# [Task]
Within the data below, find the string "profiled" and return each line where it occurs.

# [Records for the exercise]
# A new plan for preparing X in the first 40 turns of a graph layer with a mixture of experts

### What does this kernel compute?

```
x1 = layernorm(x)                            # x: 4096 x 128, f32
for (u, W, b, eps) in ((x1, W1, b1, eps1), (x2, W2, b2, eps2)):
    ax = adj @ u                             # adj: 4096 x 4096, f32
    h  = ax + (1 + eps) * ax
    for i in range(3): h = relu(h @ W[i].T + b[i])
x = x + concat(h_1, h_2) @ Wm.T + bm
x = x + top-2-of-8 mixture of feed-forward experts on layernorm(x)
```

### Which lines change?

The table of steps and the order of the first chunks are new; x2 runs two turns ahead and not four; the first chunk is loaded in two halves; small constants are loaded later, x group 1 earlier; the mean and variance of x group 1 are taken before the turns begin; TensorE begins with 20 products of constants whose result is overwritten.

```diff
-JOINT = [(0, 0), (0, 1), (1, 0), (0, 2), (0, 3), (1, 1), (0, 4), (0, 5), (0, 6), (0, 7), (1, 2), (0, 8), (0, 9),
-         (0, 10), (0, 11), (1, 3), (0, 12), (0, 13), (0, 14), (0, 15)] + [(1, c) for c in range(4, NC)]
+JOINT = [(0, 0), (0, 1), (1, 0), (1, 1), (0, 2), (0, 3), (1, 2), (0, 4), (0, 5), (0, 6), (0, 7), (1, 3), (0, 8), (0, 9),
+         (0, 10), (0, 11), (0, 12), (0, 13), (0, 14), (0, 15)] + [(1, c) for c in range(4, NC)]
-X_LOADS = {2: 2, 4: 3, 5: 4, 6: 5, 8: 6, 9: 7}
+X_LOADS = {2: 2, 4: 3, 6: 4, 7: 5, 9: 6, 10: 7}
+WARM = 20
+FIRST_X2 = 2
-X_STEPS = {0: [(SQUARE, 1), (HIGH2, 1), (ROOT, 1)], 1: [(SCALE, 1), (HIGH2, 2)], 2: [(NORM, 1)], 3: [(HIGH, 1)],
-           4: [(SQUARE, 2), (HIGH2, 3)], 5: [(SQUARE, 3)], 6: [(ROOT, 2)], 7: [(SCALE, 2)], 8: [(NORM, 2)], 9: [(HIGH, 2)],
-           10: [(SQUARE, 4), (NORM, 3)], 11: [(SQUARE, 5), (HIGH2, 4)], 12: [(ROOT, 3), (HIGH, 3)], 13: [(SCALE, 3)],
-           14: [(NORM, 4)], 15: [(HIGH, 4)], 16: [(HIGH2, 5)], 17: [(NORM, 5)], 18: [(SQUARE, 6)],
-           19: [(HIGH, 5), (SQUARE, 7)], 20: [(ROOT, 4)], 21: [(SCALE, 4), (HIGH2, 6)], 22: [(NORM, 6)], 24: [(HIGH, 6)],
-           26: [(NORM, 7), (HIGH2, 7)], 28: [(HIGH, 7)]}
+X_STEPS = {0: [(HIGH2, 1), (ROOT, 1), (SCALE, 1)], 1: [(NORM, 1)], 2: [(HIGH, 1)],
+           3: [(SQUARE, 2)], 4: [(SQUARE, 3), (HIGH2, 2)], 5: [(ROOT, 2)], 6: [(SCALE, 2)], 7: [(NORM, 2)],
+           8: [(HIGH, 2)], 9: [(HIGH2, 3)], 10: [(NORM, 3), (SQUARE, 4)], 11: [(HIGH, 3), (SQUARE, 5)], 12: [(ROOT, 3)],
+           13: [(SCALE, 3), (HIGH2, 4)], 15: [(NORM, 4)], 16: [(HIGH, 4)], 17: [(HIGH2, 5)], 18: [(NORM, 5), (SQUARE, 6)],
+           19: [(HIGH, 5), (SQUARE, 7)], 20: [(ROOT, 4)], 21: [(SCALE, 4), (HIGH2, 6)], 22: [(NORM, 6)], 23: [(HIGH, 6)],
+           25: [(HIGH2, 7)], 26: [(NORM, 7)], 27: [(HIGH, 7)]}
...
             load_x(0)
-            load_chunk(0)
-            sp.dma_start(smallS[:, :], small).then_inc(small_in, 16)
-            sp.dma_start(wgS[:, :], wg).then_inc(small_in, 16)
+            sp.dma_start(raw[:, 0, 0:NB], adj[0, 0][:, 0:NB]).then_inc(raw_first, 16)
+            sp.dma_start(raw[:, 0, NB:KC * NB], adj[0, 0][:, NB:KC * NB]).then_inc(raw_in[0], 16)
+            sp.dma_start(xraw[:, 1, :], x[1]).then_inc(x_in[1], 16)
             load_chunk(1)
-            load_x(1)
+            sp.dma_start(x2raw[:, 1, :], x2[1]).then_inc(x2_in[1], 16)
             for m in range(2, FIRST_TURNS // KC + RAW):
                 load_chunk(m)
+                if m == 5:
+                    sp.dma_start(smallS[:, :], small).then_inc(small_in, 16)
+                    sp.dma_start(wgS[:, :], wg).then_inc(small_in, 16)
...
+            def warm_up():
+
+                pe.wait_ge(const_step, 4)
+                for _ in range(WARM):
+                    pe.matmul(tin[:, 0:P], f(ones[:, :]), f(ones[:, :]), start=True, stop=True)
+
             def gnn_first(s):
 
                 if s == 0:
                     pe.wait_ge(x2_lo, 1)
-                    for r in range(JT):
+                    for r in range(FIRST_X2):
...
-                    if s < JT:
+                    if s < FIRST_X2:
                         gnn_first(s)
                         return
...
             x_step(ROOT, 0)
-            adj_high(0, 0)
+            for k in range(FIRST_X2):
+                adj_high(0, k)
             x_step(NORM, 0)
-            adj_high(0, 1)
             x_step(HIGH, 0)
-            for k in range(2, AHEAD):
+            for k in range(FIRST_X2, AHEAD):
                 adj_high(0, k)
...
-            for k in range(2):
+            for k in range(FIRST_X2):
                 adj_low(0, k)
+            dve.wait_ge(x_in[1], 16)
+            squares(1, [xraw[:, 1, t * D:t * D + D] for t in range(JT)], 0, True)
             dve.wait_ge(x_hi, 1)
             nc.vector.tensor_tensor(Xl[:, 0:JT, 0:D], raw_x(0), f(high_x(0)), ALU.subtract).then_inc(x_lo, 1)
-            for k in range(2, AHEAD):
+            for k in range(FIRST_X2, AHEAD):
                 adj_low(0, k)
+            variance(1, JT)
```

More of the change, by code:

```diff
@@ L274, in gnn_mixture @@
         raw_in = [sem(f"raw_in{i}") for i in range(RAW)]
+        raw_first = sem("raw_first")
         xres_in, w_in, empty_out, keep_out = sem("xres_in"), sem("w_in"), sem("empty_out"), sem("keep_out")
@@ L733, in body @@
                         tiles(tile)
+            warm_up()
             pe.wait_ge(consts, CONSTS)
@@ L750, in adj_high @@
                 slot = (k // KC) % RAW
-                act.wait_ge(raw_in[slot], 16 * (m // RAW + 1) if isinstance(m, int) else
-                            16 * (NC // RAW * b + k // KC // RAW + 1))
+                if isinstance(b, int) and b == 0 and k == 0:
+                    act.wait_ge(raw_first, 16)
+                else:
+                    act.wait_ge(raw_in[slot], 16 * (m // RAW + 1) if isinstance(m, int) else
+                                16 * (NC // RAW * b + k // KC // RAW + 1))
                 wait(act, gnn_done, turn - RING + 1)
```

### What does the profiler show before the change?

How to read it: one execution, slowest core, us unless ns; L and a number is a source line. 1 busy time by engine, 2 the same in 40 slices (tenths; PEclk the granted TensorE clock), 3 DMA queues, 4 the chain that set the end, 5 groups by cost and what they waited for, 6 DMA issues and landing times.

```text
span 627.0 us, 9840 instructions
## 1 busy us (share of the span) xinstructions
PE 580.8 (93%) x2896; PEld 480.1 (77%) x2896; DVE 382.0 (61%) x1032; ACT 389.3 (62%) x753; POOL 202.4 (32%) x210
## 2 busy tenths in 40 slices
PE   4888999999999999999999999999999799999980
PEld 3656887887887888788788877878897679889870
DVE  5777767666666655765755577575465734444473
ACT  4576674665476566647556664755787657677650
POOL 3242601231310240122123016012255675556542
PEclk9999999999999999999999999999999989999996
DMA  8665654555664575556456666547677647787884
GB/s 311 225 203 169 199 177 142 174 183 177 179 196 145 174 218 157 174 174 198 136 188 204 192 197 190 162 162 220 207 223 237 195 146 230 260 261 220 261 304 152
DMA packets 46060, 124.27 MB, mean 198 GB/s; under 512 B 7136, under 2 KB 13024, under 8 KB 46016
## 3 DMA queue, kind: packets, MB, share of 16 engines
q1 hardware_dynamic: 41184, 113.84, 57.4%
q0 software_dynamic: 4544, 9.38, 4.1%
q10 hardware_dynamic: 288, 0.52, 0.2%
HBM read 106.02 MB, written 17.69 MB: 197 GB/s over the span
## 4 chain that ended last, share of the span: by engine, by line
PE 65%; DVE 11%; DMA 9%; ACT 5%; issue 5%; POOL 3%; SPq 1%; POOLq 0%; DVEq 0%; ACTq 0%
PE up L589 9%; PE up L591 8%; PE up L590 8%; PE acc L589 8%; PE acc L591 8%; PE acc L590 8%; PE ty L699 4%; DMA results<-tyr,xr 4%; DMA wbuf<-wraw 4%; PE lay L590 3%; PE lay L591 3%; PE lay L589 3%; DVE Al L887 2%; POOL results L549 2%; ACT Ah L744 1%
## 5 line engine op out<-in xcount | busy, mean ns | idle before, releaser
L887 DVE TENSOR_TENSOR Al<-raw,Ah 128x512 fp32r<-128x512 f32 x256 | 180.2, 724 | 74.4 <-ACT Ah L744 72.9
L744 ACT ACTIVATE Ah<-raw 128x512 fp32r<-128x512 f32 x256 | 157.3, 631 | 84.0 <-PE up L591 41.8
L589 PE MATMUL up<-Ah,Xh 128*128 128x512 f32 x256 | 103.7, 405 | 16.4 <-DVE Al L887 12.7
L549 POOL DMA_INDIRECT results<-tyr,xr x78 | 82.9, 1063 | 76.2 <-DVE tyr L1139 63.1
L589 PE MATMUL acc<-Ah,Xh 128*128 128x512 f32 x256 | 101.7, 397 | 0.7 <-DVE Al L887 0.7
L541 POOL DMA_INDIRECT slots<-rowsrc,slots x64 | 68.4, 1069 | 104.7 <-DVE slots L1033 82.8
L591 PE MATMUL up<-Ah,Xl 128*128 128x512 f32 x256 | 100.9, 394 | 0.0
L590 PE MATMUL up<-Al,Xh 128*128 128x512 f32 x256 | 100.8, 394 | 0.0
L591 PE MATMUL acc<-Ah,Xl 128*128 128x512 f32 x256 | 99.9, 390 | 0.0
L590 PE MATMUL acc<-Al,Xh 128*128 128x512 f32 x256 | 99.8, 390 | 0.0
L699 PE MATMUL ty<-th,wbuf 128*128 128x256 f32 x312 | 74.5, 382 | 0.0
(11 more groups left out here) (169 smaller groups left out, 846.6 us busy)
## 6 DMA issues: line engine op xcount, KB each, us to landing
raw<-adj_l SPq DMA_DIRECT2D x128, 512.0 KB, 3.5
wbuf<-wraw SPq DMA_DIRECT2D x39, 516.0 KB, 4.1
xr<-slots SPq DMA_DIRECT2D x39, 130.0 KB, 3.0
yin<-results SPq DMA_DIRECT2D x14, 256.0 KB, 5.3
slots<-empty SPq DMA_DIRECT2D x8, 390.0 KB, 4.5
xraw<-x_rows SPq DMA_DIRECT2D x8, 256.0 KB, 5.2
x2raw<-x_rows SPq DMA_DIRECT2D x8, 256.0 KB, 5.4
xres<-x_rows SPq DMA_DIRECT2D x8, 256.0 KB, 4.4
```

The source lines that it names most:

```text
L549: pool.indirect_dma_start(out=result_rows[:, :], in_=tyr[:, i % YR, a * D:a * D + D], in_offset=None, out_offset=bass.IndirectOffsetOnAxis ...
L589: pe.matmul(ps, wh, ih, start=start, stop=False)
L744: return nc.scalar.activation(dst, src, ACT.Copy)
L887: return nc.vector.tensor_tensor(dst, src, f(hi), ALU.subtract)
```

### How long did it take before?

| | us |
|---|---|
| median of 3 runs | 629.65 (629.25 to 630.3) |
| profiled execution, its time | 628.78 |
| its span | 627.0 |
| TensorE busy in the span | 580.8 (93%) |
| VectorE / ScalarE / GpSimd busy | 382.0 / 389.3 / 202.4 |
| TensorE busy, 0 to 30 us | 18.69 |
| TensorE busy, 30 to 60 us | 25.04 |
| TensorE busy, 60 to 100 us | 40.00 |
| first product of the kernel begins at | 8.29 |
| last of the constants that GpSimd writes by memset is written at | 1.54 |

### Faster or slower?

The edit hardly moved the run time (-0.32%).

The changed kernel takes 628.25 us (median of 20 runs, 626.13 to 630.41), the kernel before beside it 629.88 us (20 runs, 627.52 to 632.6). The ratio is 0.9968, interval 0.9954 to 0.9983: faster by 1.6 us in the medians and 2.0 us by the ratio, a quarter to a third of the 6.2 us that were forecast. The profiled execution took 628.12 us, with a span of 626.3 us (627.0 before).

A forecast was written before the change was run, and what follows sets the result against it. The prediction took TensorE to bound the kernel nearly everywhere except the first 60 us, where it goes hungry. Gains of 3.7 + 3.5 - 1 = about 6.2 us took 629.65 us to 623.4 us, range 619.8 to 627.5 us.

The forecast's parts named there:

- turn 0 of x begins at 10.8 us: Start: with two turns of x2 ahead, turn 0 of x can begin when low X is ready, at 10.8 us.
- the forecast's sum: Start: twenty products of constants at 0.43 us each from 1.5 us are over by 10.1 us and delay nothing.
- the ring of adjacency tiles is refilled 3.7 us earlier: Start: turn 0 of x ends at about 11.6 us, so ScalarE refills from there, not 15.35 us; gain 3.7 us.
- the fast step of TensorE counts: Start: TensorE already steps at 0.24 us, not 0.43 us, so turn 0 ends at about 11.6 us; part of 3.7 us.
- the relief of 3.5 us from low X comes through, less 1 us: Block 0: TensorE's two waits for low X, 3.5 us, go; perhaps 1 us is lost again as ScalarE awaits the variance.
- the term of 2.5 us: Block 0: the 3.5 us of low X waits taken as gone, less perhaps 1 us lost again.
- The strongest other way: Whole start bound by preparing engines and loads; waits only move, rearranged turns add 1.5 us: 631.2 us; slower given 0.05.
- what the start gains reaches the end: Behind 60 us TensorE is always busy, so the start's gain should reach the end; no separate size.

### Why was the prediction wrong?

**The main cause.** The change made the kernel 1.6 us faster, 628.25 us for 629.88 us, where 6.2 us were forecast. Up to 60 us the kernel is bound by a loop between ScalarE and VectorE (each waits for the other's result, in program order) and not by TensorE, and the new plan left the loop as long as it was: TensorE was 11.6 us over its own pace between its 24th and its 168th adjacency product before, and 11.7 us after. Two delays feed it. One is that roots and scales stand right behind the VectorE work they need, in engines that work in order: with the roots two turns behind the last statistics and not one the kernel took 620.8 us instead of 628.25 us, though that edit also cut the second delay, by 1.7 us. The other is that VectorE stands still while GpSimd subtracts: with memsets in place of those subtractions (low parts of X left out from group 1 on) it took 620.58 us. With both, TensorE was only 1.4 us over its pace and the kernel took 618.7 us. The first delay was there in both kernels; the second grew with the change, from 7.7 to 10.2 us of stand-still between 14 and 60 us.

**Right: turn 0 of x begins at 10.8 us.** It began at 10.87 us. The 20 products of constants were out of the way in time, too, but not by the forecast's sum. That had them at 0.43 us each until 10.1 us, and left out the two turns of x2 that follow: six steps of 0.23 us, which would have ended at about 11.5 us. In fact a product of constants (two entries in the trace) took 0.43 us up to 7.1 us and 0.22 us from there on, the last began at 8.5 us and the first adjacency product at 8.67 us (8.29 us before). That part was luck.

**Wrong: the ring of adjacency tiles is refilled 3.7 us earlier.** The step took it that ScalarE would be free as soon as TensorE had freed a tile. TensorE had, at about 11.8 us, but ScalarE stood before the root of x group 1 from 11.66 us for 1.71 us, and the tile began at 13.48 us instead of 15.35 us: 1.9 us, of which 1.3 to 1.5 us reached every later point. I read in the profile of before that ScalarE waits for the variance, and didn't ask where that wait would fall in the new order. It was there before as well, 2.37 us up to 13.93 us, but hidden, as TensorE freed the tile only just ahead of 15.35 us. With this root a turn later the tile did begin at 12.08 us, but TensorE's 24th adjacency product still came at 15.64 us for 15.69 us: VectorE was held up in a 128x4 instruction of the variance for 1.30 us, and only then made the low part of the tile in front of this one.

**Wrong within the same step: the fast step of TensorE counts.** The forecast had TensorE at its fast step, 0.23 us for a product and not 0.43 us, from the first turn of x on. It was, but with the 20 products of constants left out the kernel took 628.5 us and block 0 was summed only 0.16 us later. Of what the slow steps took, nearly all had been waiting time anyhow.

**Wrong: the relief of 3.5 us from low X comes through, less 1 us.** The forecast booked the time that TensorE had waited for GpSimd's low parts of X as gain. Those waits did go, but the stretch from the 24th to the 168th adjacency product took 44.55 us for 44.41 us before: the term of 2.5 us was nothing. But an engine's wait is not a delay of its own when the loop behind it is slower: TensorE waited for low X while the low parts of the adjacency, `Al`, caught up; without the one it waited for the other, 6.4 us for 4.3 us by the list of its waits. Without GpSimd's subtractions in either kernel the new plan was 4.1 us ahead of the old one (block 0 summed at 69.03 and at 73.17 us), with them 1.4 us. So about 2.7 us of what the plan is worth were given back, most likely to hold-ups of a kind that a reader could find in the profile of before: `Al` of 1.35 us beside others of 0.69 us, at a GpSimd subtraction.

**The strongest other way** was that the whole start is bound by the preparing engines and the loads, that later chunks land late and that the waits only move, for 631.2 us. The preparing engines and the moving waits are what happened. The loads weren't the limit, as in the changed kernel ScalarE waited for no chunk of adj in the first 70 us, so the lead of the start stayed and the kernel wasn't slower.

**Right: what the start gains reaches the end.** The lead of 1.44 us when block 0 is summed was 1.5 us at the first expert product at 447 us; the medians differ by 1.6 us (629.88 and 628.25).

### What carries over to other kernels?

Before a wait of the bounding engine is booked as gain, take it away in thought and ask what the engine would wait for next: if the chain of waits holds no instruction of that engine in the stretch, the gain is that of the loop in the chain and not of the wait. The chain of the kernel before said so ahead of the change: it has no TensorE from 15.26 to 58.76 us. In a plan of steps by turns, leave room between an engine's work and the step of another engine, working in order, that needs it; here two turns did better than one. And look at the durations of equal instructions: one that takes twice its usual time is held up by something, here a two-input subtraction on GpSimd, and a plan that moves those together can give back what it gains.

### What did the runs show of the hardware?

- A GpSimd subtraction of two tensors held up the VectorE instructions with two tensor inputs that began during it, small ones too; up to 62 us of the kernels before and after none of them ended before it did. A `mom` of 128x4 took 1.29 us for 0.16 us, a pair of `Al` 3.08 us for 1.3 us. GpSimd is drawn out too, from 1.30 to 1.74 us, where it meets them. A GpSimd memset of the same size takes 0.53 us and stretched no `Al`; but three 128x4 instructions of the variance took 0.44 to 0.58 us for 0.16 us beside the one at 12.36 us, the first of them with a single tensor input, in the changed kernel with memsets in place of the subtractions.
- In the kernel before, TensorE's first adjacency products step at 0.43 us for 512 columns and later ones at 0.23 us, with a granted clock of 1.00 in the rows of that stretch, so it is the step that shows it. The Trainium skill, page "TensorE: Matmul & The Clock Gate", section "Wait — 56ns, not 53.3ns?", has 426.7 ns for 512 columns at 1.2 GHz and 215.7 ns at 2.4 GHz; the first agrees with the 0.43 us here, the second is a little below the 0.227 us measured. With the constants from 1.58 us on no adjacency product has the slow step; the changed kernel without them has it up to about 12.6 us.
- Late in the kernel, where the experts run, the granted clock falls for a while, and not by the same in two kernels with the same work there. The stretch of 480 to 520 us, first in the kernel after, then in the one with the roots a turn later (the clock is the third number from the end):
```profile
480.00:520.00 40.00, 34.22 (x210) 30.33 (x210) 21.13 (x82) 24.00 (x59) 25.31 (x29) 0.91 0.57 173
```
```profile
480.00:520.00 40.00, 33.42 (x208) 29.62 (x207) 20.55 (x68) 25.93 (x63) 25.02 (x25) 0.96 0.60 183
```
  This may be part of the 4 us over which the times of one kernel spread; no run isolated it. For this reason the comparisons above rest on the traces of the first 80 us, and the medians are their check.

# [Reply]
| profiled execution, its time | 628.78 |
The changed kernel takes 628.25 us (median of 20 runs, 626.13 to 630.41), the kernel before beside it 629.88 us (20 runs, 627.52 to 632.6). The ratio is 0.9968, interval 0.9954 to 0.9983: faster by 1.6 us in the medians and 2.0 us by the ratio, a quarter to a third of the 6.2 us that were forecast. The profiled execution took 628.12 us, with a span of 626.3 us (627.0 before).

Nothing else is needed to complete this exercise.